Ellos aún no lo saben. Pero forman parte del único ejército del mundo capaz de cambiarlo, sin pegar un solo tiro. Porque están despiertos. Así de simple.

Cada día parece que apunto a más soldados sin uniforme.

Hoy haré el recuento. Si verifico que, en cada jornada, aumenta el número de seres humanos que dejan de ser meros clientes para formar parte de mi pelotón, entonces, podré confirmar mis intuiciones.

Que yo no soy un bicho raro.

Que los raros, son los que nos han quitado los taburetes en el supermercado.

Esos que no son capaces de ponerse en el lugar del otro. Esos que sólo entienden el lenguaje de la economía y de la imagen. Esos que andan dormidos. Esos que, aunque sean de mi misma especie, poco tienen que ver conmigo y con mi pelotón de los sensibles.

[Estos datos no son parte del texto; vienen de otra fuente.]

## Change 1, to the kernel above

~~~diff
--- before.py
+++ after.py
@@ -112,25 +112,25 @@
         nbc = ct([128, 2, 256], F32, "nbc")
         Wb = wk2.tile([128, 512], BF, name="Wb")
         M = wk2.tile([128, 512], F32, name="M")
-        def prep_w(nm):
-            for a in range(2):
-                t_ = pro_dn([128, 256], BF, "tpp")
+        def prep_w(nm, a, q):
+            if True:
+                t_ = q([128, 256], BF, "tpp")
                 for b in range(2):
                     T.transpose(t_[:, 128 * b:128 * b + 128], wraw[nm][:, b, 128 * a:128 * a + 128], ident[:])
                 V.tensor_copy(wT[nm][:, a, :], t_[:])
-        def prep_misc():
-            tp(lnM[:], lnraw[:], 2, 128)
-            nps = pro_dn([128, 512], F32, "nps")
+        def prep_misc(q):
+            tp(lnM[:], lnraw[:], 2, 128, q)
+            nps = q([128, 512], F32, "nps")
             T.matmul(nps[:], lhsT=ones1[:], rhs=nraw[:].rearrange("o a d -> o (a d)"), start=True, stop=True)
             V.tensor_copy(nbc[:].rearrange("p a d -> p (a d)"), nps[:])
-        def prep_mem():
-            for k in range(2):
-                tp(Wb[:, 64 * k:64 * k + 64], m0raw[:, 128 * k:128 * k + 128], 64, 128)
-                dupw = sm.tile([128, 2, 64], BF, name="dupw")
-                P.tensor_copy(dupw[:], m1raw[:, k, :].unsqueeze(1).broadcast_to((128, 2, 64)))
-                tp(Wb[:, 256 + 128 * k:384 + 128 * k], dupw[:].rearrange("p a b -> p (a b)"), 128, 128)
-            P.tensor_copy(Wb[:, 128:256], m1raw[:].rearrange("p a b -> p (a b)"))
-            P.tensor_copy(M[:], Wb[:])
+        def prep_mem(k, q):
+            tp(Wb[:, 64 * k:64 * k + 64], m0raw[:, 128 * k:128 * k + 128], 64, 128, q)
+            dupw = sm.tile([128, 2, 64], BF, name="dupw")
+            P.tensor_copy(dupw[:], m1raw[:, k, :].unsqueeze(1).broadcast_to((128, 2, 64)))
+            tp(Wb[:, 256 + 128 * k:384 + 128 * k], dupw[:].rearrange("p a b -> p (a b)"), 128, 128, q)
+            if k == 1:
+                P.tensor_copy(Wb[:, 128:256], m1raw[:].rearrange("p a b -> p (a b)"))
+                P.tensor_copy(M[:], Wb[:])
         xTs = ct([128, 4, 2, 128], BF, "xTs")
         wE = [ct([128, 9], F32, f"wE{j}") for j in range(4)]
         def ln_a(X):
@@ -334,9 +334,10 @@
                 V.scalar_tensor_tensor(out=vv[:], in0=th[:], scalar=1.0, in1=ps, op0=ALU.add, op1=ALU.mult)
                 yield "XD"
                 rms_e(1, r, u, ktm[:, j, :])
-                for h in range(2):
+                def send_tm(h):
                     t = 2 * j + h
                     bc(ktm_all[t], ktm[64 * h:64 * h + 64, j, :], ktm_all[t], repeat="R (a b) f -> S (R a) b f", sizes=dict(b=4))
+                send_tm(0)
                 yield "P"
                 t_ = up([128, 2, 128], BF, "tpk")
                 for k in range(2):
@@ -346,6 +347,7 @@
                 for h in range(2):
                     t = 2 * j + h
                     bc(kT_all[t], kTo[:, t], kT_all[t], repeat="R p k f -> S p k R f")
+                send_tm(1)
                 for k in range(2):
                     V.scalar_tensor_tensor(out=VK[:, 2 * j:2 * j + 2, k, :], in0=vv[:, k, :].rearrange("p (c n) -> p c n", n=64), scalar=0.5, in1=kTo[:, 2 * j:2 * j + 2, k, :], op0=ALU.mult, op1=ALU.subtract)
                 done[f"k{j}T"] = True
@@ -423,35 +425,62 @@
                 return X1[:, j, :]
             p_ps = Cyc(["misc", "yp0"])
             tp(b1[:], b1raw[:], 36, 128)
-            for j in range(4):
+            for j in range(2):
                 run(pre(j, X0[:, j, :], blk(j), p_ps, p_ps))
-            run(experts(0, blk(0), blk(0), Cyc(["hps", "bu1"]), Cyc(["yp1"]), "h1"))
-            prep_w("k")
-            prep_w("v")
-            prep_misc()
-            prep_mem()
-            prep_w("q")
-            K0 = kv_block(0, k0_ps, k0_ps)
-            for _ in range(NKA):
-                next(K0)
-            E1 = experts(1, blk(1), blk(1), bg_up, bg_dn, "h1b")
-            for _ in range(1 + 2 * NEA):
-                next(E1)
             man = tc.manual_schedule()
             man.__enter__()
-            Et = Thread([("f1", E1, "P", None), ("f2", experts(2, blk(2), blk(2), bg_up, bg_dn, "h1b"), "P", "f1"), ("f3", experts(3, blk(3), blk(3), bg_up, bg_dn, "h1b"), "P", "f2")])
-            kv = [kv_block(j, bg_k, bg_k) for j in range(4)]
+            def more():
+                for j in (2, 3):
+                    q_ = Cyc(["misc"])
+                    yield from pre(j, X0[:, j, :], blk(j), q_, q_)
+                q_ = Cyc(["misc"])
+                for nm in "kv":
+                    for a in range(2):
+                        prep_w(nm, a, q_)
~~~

Termina mi turno. Paro la caja registradora y me dirijo a quitarme el uniforme. Vuelvo a poner mi huella dactilar y me despido de mis compañeros.

Sigue haciendo frio. Cojo el autobús de vuelta a casa.

A mitad de camino observo cuantas personas no van mirando el móvil. Cinco. Tres más que en mi viaje de ida.

Saco mi libreta y también lo apunto.

Sí. Creo que mañana comenzaré a recoger firmas para que nos devuelvan los taburetes.